Esses estudos reforçam o papel do ctDNA como biomarcador, com aplicações em diferentes fases da jornada oncológica. Embora ainda não incorporado formalmente às diretrizes, o ctDNA surge como ferramenta importante da oncologia de precisão, com potencial para antecipar decisões clínicas, evitar tratamentos ineficazes e guiar condutas.

Por Dr. Caio Leite

Referências

  1. Tie J, et al. Circulating tumor DNA analysis guiding adjuvant therapy in stage II colon cancer: 5-year outcomes of the randomized DYNAMIC trial. Nat Med. 2025; 31(5):1509-1518.
  2. Hoang V, et al. Real-world utilization and performance of circulating tumor DNA monitoring to predict recurrence in solid tumors. JCO Oncol Adv. 2025; 2(4).
  3. Pusztai L, et al. Circulating tumor (ct)DNA monitoring of ER+/HER2– high-risk breast cancer during adjuvant endocrine therapy. J Clin Oncol. 2025; 43(16_suppl):1010.
  4. Forde PM, et al. Overall survival with neoadjuvant nivolumab (NIVO) + chemotherapy in patients with resectable NSCLC in CheckMate 816. J Clin Oncol. 2025;43(17_suppl):LBA8000.
  5. Powles T, et al.
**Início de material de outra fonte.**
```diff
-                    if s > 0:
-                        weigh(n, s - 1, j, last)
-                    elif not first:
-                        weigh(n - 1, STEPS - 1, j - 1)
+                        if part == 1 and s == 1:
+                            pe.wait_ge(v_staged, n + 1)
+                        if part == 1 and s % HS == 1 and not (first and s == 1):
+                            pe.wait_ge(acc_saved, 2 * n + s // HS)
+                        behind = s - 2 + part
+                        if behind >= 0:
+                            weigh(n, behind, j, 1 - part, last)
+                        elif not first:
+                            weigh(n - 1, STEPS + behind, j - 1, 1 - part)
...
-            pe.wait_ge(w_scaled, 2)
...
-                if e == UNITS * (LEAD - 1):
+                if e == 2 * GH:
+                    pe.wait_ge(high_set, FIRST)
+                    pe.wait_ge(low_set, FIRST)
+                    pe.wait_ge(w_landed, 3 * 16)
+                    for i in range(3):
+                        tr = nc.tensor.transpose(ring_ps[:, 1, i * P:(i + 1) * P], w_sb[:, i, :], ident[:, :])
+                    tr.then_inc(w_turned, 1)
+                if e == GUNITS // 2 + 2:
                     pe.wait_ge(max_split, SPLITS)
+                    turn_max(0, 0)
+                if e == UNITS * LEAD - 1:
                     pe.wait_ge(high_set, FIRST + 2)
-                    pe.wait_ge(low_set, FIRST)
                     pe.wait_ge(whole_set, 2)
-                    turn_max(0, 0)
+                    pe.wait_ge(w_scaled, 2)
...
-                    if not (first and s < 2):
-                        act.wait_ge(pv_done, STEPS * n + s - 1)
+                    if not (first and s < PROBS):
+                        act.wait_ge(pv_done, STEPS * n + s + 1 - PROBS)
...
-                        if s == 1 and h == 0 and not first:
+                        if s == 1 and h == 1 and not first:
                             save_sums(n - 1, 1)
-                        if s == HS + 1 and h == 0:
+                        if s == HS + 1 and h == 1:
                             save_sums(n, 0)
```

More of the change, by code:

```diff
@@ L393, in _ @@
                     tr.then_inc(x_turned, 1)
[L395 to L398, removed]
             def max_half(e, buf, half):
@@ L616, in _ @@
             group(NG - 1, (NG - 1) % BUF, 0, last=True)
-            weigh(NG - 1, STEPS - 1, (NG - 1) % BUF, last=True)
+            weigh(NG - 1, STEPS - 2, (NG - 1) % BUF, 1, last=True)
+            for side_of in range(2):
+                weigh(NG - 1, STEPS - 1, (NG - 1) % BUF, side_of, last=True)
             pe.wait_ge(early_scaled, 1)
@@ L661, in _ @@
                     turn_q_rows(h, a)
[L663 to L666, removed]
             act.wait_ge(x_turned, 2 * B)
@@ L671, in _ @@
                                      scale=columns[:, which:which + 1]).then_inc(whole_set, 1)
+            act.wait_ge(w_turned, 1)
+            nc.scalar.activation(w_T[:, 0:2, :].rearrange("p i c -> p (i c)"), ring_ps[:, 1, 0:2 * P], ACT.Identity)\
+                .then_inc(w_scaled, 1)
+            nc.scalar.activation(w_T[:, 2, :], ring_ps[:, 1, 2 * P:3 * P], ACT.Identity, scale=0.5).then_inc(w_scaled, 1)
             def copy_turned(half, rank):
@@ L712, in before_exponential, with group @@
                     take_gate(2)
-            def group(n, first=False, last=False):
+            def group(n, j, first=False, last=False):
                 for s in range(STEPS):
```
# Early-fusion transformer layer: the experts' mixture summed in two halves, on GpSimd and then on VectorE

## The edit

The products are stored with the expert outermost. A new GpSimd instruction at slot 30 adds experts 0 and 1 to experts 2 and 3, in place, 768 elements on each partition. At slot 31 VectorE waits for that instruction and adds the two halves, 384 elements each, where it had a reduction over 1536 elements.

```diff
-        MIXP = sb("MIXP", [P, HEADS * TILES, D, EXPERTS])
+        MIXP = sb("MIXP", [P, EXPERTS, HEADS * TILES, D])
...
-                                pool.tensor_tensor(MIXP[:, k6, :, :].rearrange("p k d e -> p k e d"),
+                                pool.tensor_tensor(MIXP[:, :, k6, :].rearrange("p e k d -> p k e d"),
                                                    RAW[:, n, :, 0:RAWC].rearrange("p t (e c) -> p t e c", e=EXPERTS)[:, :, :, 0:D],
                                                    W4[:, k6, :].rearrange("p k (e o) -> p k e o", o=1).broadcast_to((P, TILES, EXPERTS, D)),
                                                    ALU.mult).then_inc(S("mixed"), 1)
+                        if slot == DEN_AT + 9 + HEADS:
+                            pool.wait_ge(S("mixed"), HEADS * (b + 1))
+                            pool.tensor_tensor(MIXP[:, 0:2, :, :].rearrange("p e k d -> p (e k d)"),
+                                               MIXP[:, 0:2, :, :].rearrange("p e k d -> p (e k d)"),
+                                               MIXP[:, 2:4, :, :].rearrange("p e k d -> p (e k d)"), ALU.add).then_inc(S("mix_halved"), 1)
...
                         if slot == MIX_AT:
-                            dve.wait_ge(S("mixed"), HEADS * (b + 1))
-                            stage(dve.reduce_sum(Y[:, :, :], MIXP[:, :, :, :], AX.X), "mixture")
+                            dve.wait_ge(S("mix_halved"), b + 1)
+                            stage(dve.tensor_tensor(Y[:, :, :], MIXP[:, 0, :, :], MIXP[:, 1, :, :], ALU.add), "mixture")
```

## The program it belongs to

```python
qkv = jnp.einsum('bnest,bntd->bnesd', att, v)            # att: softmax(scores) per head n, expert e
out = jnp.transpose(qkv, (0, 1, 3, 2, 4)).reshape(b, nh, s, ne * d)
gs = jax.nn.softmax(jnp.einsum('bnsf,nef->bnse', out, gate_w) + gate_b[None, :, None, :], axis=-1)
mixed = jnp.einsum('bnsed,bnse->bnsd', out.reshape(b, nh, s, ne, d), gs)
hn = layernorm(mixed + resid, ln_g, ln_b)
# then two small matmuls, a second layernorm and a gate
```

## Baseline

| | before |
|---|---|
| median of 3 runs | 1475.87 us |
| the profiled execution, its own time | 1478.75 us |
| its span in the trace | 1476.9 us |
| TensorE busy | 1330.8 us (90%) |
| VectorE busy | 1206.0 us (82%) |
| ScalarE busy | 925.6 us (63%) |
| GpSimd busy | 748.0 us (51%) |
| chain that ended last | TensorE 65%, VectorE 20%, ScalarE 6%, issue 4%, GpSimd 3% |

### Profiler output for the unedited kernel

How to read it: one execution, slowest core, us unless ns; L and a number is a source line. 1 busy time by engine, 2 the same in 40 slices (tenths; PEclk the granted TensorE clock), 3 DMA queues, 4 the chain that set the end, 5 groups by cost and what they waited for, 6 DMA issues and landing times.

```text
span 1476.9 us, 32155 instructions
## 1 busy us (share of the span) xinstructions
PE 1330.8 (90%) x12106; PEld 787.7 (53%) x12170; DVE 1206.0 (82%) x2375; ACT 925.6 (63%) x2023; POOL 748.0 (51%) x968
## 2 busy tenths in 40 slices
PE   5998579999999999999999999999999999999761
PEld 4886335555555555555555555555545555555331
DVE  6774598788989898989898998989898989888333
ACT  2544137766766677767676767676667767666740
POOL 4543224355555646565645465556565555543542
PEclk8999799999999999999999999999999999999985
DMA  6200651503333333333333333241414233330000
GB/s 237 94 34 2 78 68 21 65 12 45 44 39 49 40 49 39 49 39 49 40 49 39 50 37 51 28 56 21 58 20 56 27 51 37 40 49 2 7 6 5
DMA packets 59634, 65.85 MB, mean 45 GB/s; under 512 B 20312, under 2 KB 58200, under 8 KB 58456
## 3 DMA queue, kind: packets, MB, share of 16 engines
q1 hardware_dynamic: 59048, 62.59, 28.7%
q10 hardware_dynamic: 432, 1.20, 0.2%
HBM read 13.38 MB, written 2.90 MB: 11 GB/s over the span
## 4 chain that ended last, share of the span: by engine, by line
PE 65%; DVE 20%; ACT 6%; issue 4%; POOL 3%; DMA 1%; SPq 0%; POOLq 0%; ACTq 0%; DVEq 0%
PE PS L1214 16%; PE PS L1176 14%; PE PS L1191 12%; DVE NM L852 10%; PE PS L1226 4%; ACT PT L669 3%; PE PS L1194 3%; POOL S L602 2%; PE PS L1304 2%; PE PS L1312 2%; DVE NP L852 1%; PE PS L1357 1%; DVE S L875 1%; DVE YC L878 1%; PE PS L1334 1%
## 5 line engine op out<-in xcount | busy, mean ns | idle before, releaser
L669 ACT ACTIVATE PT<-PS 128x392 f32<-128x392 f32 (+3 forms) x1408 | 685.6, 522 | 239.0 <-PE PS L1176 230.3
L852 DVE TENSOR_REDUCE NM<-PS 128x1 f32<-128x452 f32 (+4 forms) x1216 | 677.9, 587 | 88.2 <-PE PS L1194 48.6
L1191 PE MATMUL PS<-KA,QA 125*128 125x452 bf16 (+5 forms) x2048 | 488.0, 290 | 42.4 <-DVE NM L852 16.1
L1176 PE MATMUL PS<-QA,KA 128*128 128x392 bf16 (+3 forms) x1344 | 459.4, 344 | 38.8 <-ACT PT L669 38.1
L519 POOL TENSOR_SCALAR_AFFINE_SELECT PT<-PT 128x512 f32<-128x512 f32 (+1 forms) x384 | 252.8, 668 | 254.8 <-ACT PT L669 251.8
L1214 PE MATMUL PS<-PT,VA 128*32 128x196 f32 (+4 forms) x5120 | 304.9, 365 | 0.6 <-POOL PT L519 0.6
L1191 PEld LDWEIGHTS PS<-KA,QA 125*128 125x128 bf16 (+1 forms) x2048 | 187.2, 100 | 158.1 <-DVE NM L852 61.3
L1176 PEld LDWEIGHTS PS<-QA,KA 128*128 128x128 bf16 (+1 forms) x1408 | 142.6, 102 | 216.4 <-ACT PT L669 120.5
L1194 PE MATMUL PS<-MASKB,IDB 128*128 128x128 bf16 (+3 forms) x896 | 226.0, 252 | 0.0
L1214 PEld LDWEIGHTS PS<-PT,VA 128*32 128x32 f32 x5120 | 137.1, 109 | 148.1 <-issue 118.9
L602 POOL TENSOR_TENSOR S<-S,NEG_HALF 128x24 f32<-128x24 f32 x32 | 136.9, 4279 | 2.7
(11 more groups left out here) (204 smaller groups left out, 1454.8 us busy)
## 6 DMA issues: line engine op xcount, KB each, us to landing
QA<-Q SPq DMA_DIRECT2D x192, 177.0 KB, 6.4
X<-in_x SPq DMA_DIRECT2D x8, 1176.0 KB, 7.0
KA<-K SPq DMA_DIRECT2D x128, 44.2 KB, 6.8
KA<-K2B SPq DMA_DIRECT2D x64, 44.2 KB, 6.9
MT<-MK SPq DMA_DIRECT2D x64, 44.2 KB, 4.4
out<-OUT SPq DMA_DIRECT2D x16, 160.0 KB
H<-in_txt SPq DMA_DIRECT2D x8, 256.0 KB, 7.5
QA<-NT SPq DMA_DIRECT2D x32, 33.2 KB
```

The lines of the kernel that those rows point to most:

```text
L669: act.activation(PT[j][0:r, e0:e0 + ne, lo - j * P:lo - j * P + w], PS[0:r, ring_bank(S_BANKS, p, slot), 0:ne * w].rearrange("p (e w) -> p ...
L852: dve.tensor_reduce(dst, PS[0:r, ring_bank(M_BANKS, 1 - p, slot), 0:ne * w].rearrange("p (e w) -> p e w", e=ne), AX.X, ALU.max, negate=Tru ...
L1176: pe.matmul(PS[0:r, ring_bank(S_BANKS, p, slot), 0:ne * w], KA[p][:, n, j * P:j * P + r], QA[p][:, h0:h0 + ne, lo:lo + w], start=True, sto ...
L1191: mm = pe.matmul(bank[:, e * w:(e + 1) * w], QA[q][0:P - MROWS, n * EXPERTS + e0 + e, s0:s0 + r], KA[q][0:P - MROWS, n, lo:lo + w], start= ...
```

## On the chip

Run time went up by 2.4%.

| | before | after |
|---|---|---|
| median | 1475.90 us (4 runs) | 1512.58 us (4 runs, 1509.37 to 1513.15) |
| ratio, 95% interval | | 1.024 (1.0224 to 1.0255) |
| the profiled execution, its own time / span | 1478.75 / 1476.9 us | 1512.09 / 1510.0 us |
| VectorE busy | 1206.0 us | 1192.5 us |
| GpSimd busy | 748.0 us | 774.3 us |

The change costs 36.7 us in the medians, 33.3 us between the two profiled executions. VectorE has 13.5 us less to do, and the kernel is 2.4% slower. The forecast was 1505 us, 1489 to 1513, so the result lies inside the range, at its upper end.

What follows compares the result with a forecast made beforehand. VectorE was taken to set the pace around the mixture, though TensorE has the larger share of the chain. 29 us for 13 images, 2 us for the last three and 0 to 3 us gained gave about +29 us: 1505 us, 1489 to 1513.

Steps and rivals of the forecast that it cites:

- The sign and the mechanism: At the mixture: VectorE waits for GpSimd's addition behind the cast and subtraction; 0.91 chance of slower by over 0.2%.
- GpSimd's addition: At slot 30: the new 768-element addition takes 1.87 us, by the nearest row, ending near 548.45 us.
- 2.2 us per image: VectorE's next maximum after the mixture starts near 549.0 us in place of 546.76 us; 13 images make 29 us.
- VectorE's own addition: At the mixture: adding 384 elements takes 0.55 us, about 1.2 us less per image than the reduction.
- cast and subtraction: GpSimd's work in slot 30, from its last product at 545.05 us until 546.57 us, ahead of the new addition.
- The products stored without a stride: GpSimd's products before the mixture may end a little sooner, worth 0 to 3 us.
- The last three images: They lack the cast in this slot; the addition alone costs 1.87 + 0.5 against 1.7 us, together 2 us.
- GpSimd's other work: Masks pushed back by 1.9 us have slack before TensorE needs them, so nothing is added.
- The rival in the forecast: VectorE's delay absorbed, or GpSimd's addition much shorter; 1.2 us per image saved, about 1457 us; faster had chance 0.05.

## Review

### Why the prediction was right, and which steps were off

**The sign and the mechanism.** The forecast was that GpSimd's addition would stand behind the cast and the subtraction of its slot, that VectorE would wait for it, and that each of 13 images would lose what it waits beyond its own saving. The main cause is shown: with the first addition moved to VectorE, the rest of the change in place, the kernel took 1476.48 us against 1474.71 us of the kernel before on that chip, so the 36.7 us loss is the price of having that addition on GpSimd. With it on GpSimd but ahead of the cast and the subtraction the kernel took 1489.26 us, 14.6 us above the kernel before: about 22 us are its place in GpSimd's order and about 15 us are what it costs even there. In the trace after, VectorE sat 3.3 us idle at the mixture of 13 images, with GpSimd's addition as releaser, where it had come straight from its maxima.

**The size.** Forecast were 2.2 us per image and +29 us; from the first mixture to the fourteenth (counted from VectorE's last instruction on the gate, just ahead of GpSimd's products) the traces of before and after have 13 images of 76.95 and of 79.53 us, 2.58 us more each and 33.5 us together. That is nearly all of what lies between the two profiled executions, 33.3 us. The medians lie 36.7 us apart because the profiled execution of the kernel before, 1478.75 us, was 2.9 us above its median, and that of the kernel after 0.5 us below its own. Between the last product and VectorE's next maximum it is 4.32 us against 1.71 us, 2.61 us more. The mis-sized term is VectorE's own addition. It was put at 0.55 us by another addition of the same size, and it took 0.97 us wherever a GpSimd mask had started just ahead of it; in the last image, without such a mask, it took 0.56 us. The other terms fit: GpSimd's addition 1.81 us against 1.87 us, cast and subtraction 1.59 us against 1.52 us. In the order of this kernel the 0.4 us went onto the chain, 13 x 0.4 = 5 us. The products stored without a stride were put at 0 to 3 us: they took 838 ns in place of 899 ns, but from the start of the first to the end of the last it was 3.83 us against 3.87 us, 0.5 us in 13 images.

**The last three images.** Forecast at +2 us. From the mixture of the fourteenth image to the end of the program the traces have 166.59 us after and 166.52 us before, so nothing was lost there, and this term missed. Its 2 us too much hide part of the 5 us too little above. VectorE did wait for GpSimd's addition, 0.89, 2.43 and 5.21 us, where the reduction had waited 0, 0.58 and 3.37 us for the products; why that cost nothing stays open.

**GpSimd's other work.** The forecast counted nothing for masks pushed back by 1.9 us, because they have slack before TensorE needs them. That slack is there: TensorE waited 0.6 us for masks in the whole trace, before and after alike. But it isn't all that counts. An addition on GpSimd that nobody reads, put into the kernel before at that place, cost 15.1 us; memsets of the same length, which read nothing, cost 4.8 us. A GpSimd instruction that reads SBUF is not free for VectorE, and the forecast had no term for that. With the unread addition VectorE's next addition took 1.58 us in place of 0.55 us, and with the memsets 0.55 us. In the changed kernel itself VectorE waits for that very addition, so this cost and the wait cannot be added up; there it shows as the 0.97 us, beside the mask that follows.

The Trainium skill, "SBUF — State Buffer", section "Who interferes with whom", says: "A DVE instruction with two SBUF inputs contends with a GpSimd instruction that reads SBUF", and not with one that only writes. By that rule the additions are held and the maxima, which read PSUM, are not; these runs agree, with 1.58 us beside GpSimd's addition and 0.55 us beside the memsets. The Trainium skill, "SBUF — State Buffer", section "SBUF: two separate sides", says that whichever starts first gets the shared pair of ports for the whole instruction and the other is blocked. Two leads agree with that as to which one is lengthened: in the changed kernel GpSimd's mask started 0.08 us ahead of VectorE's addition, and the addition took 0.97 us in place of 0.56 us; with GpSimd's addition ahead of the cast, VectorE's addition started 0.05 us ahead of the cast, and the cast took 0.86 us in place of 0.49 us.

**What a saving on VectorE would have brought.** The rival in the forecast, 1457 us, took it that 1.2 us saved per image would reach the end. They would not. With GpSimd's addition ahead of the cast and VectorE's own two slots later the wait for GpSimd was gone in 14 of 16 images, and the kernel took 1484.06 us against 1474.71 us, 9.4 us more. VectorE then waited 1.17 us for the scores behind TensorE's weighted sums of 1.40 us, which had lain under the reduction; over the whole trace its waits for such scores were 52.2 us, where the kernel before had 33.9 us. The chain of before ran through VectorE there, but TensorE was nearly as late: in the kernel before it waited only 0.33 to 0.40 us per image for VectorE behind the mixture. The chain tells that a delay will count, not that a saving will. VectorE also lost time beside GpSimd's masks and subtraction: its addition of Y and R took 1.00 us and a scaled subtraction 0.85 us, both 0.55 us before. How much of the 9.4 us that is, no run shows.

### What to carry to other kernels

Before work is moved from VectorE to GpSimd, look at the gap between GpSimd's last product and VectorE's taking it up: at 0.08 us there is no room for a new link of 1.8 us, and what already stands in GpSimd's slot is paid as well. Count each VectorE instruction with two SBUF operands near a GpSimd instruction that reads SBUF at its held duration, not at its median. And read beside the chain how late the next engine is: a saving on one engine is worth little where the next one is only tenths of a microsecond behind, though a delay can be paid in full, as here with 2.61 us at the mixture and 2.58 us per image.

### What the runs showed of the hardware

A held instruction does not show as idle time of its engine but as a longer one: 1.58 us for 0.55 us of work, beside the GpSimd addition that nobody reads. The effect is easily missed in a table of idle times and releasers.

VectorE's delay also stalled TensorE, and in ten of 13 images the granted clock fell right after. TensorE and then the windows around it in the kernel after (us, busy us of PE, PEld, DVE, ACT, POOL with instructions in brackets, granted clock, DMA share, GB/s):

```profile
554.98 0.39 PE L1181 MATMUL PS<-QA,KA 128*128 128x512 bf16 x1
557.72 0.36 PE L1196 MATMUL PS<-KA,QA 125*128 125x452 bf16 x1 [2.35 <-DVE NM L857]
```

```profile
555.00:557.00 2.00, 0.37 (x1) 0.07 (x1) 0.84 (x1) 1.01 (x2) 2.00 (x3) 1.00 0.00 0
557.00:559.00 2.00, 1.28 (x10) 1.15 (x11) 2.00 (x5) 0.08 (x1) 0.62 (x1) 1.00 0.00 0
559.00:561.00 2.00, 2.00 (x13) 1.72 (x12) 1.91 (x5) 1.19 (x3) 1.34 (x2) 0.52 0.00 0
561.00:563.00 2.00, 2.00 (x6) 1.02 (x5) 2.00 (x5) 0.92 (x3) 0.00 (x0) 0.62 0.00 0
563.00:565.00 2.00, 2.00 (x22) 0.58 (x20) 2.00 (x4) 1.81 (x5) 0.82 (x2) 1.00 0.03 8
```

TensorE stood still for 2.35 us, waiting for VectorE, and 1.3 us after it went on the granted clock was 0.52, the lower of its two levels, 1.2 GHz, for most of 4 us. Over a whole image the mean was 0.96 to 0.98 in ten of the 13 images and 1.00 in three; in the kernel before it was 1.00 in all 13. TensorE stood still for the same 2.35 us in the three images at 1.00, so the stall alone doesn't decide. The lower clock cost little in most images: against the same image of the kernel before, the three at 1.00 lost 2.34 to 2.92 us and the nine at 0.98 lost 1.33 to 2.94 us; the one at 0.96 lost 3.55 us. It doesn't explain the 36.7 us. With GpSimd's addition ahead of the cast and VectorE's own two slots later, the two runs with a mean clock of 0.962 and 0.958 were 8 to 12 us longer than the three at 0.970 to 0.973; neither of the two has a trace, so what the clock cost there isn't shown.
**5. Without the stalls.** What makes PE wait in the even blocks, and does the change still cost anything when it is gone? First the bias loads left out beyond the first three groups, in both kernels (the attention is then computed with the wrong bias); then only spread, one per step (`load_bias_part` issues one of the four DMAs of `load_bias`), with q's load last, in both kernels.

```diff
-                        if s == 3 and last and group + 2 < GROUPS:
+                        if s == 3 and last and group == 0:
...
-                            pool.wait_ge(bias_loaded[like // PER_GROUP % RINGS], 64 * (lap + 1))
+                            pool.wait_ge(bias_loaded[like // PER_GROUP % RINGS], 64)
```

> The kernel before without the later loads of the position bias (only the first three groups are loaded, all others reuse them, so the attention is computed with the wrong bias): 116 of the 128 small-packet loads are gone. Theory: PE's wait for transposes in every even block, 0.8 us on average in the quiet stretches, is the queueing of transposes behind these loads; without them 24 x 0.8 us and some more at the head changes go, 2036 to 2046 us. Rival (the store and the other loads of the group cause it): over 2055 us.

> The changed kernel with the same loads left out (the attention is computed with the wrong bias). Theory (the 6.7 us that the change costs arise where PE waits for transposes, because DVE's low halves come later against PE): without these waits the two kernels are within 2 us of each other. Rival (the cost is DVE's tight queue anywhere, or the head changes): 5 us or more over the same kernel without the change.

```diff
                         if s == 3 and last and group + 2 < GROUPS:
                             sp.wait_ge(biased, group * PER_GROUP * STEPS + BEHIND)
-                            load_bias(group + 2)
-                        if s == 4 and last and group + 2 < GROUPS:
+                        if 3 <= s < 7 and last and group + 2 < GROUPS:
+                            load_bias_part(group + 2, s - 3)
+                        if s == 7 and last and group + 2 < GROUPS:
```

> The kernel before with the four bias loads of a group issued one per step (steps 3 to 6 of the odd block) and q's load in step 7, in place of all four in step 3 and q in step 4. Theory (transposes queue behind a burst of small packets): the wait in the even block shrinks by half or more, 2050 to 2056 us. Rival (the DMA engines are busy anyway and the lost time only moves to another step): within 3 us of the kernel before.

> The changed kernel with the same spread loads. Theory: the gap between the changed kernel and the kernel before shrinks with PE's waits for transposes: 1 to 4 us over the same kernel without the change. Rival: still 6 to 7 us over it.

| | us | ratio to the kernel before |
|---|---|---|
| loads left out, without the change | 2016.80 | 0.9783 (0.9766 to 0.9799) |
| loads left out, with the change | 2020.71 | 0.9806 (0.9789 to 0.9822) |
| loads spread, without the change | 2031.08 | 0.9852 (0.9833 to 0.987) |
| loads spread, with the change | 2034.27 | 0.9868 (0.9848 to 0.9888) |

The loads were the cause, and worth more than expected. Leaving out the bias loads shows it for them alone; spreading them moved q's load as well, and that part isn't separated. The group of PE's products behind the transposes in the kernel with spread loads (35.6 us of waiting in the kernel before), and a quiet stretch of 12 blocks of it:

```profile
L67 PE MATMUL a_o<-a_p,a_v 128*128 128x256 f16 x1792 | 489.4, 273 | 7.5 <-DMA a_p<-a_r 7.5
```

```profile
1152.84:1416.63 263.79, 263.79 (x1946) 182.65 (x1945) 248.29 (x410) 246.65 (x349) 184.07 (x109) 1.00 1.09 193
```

Circulating tumor DNA (ctDNA) in patients with muscle-invasive bladder cancer (MIBC) who received perioperative durvalumab (D) in NIAGARA. J Clin Oncol. 2025;43(16_suppl):4503.
  6. Turner NC, et al. Camizestrant + CDK4/6 inhibitor (CDK4/6i) for the treatment of emergent ESR1 mutations during first-line (1L) endocrine-based therapy (ET) and ahead of disease progression in patients (pts) with HR+/HER2– advanced breast cancer (ABC): Phase 3, double-blind ctDNA-guided SERENA-6 trial. J Clin Oncol. 2025;43(17_suppl): LBA4.